— Your assignment —
Within the material below, how many lines contain the word "start"? Give that number only.

— Supplied entries —
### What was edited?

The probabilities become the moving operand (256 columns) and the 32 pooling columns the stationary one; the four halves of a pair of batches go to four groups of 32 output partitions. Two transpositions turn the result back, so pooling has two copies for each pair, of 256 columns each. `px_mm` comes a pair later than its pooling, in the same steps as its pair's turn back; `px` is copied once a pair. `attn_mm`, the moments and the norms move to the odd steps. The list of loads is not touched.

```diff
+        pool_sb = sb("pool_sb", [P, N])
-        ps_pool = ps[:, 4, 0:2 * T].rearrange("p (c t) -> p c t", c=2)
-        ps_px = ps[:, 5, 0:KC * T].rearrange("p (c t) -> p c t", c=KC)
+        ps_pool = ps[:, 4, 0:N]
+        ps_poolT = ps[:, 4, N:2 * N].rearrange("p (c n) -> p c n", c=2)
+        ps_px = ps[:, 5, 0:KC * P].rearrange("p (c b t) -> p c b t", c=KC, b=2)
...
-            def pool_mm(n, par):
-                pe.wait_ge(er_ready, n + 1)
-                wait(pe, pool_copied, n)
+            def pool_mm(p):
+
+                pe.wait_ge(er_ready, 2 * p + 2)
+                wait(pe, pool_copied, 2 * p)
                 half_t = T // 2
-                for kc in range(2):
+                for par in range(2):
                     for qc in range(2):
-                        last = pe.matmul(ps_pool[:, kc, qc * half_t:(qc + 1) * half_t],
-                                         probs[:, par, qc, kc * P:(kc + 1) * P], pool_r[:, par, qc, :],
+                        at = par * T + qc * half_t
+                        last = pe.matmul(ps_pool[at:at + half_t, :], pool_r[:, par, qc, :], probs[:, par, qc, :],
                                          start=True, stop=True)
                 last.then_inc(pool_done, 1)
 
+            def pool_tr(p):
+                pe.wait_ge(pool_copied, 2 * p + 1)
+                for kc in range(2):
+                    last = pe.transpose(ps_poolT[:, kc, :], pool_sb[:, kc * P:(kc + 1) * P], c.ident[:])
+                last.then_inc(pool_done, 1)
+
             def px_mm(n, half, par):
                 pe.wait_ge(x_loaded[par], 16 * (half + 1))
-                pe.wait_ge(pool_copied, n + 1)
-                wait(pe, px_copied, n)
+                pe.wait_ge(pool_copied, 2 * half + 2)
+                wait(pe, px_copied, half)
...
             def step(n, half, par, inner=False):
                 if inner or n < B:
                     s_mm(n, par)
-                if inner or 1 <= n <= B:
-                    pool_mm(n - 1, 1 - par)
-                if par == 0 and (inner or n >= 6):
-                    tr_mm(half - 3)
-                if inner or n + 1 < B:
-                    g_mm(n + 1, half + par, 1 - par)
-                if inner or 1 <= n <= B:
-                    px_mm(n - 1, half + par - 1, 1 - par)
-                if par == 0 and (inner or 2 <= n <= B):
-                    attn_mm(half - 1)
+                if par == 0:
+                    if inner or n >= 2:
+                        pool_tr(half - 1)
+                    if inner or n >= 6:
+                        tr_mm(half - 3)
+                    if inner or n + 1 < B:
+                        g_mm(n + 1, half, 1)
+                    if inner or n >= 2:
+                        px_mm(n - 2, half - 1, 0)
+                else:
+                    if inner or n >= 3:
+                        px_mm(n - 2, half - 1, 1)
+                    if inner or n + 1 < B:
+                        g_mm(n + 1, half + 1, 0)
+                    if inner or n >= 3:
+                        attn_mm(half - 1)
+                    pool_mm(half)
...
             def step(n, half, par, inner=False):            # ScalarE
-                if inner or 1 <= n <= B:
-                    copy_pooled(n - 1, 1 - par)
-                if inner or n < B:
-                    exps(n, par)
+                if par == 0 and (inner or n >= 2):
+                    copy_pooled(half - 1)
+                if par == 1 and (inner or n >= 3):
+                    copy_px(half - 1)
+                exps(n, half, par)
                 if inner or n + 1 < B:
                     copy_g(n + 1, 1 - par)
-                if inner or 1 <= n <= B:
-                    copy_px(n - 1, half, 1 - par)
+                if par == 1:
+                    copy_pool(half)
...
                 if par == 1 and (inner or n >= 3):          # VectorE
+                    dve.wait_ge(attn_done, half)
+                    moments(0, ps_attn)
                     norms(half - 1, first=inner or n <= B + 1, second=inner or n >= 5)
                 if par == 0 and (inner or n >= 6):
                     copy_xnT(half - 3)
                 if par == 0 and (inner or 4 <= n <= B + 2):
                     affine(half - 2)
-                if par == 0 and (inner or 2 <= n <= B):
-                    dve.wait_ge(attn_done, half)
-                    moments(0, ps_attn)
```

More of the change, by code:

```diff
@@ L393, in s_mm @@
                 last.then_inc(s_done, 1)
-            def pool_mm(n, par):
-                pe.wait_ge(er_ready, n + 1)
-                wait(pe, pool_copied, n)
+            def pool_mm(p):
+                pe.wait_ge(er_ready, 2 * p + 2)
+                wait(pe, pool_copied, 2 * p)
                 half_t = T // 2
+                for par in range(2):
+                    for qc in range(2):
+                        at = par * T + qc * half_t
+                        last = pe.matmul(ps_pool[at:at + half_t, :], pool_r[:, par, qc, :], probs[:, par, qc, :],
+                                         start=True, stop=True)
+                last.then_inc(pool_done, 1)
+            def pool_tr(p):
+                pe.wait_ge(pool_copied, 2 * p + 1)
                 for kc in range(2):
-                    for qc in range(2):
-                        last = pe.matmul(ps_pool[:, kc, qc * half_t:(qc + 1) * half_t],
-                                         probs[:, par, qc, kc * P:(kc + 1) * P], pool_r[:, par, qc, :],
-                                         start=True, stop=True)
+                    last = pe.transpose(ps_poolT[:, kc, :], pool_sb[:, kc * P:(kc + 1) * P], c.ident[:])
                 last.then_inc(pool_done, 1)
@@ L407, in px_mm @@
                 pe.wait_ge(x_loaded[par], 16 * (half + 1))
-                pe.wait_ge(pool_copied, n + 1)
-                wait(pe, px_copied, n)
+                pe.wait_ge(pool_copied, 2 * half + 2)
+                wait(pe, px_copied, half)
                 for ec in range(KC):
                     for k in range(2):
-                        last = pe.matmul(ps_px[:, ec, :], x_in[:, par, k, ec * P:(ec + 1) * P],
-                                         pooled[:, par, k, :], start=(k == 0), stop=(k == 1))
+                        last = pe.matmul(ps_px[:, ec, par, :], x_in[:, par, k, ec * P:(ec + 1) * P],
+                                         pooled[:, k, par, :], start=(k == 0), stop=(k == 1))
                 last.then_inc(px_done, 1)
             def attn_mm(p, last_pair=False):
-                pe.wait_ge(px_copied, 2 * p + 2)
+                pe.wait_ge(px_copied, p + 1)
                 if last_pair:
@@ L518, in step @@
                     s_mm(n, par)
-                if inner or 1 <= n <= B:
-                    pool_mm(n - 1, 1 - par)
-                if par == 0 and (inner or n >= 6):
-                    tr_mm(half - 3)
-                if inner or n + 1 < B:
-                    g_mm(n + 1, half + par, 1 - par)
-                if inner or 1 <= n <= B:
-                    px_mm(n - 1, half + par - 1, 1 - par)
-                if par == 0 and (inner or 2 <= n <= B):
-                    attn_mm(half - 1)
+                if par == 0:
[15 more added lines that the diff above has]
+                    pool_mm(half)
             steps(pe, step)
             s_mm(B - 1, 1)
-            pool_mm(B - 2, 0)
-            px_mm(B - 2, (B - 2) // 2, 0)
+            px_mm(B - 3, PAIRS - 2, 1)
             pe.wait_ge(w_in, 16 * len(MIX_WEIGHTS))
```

— Written response —
5